Return exactly the lines of the records below, starting at the line that contains "is 4+56 = 60." and ending at the line that contains "14. PSUM banks", with both of those lines kept.

Exercise input:
== Segment start ==
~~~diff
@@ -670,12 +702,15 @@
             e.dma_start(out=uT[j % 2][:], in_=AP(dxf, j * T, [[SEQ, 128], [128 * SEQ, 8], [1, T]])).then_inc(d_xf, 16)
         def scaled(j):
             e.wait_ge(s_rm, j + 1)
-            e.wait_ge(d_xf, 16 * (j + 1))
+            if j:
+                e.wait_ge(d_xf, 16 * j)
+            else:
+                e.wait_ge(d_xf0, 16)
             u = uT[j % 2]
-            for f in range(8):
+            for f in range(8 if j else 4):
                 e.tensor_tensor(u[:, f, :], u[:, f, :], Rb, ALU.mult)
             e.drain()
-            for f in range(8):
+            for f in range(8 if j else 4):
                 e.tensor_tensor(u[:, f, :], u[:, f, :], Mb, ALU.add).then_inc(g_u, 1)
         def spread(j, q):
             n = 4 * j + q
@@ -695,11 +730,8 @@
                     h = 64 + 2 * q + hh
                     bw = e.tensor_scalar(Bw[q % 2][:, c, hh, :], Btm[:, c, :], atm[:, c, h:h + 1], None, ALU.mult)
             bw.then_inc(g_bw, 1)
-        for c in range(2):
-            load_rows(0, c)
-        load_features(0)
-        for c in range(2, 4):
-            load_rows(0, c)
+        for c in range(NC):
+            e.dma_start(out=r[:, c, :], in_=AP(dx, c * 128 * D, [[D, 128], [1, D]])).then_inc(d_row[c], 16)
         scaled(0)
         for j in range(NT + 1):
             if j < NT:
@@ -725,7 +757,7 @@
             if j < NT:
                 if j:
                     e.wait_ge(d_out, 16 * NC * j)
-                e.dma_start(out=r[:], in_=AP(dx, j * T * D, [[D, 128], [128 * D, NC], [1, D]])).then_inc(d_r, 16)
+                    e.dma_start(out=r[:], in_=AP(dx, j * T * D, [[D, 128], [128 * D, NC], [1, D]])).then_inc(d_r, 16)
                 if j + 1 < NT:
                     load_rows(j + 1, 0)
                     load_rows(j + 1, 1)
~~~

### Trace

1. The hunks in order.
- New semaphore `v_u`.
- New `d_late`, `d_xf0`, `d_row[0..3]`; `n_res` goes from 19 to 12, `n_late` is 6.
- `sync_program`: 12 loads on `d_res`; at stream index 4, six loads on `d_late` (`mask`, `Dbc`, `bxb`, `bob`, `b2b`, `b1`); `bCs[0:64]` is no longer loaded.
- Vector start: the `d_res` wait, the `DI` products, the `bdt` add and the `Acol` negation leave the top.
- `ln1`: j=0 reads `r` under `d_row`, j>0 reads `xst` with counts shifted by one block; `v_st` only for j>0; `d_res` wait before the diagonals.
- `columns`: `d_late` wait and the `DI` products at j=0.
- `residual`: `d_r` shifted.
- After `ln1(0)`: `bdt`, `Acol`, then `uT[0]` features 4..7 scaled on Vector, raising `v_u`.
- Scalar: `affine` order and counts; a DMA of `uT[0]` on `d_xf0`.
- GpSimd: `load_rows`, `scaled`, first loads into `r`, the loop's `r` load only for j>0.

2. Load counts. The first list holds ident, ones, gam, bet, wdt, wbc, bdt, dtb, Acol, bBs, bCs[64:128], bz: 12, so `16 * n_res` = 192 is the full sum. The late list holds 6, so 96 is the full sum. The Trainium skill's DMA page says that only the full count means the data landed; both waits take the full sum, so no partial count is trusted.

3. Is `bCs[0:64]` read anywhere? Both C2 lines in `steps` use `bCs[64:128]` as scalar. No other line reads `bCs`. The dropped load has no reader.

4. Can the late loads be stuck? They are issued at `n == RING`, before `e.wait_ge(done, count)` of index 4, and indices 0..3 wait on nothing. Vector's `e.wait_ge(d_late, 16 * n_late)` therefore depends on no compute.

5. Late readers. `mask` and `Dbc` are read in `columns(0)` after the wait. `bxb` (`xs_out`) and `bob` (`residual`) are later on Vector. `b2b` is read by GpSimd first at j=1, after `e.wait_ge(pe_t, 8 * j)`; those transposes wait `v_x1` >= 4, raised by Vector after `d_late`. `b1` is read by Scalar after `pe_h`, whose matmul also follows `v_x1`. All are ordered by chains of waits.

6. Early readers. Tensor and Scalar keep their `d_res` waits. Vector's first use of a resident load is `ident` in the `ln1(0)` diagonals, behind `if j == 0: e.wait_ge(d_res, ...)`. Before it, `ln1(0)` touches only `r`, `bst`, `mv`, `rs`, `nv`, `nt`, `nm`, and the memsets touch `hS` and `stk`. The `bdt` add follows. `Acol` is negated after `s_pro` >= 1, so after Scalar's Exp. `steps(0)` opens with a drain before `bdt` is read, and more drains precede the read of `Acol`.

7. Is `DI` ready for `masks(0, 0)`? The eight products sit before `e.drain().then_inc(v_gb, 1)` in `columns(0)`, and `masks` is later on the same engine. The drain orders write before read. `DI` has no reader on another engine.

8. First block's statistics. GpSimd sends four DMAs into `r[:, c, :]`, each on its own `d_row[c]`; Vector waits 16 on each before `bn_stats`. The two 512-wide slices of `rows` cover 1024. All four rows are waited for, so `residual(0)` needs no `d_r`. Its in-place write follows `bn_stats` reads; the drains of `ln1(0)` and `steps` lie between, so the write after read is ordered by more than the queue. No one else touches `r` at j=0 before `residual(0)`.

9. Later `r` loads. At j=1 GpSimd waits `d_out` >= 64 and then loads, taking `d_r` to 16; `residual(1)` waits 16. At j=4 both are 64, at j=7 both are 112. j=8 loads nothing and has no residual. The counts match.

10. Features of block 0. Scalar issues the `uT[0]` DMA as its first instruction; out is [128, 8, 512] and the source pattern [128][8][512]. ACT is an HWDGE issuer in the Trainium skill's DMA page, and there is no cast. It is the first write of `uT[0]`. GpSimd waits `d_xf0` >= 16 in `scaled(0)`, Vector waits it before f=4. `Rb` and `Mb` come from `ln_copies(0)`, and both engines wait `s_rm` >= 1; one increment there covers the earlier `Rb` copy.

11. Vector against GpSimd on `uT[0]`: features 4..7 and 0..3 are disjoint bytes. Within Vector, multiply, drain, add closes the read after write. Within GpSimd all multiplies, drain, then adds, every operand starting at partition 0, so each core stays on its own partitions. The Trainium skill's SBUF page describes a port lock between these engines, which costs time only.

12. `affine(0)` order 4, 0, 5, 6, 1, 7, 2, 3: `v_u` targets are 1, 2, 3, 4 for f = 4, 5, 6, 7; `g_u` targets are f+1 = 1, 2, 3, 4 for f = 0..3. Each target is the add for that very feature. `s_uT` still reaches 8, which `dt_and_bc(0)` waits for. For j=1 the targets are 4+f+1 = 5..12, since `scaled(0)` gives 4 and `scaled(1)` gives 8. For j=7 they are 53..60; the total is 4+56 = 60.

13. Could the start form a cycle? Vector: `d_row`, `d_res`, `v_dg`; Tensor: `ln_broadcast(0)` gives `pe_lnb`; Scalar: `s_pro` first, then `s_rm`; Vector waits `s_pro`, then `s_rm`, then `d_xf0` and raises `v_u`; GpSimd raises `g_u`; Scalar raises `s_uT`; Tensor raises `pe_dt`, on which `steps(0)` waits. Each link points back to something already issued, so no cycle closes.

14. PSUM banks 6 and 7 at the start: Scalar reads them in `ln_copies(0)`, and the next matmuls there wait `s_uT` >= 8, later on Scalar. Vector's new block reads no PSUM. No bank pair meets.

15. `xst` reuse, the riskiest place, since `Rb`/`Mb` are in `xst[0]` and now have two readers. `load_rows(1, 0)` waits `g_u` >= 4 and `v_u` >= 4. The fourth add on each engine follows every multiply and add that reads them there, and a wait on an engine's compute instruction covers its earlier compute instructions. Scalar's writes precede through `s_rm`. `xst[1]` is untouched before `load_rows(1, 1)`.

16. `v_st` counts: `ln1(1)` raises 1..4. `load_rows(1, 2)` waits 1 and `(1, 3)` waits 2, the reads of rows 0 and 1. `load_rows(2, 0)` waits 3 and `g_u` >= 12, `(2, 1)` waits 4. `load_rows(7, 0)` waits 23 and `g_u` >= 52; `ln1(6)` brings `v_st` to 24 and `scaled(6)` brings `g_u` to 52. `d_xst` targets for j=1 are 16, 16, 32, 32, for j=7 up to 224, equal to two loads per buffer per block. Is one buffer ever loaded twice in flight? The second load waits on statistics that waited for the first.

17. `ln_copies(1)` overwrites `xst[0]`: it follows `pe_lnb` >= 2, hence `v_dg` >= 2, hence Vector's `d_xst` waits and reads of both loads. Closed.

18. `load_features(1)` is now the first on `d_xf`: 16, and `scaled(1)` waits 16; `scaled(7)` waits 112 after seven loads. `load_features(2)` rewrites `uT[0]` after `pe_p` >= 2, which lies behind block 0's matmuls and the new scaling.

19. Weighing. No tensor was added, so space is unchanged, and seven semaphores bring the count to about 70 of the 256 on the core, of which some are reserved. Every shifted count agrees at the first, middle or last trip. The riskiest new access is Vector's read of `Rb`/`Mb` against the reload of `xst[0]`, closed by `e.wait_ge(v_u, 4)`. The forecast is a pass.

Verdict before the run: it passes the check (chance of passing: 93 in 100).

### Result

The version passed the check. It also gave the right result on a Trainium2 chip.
== Segment end ==
== Segment start ==
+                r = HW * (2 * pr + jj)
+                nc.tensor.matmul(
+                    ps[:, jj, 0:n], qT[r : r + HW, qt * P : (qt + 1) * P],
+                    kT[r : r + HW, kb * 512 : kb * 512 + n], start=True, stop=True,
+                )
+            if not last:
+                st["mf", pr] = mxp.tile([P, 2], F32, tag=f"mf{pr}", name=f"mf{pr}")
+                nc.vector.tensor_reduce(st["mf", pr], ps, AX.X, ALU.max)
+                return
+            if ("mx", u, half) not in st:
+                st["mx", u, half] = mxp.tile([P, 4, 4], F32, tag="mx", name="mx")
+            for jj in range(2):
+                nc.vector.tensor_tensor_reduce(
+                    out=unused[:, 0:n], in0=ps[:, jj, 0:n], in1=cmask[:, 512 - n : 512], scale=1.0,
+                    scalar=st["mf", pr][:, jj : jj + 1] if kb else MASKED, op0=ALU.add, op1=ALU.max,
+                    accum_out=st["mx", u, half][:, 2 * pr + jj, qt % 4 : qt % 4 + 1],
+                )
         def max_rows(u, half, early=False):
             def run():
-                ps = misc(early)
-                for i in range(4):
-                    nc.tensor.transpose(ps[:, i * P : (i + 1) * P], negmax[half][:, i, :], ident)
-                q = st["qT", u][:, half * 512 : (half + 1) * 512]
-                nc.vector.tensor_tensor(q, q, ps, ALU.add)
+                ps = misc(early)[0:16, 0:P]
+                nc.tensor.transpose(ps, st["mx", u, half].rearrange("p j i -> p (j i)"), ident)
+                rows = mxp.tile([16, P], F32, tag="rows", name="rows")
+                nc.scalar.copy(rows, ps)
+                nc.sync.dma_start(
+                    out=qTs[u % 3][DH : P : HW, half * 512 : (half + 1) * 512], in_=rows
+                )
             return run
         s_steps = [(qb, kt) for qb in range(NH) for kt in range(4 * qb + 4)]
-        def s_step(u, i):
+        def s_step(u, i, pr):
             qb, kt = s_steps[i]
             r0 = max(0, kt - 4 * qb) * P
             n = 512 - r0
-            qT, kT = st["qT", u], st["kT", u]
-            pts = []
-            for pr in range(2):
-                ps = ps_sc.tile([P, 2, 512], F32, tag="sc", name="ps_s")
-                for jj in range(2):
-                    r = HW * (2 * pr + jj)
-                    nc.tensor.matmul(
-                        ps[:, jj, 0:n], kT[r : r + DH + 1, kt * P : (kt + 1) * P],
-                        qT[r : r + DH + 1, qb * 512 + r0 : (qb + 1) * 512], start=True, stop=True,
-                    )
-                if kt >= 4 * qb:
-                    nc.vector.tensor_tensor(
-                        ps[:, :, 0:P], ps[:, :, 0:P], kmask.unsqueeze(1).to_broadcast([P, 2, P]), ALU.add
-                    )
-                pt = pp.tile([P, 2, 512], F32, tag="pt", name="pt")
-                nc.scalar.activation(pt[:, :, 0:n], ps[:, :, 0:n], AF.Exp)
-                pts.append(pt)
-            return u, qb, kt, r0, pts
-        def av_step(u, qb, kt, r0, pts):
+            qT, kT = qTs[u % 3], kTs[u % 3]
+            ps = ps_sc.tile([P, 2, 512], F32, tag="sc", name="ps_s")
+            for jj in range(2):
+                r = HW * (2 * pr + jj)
== Segment end ==
Output of the exercise:
12. `affine(0)` order 4, 0, 5, 6, 1, 7, 2, 3: `v_u` targets are 1, 2, 3, 4 for f = 4, 5, 6, 7; `g_u` targets are f+1 = 1, 2, 3, 4 for f = 0..3. Each target is the add for that very feature. `s_uT` still reaches 8, which `dt_and_bc(0)` waits for. For j=1 the targets are 4+f+1 = 5..12, since `scaled(0)` gives 4 and `scaled(1)` gives 8. For j=7 they are 53..60; the total is 4+56 = 60.

13. Could the start form a cycle? Vector: `d_row`, `d_res`, `v_dg`; Tensor: `ln_broadcast(0)` gives `pe_lnb`; Scalar: `s_pro` first, then `s_rm`; Vector waits `s_pro`, then `s_rm`, then `d_xf0` and raises `v_u`; GpSimd raises `g_u`; Scalar raises `s_uT`; Tensor raises `pe_dt`, on which `steps(0)` waits. Each link points back to something already issued, so no cycle closes.

14. PSUM banks 6 and 7 at the start: Scalar reads them in `ln_copies(0)`, and the next matmuls there wait `s_uT` >= 8, later on Scalar. Vector's new block reads no PSUM. No bank pair meets.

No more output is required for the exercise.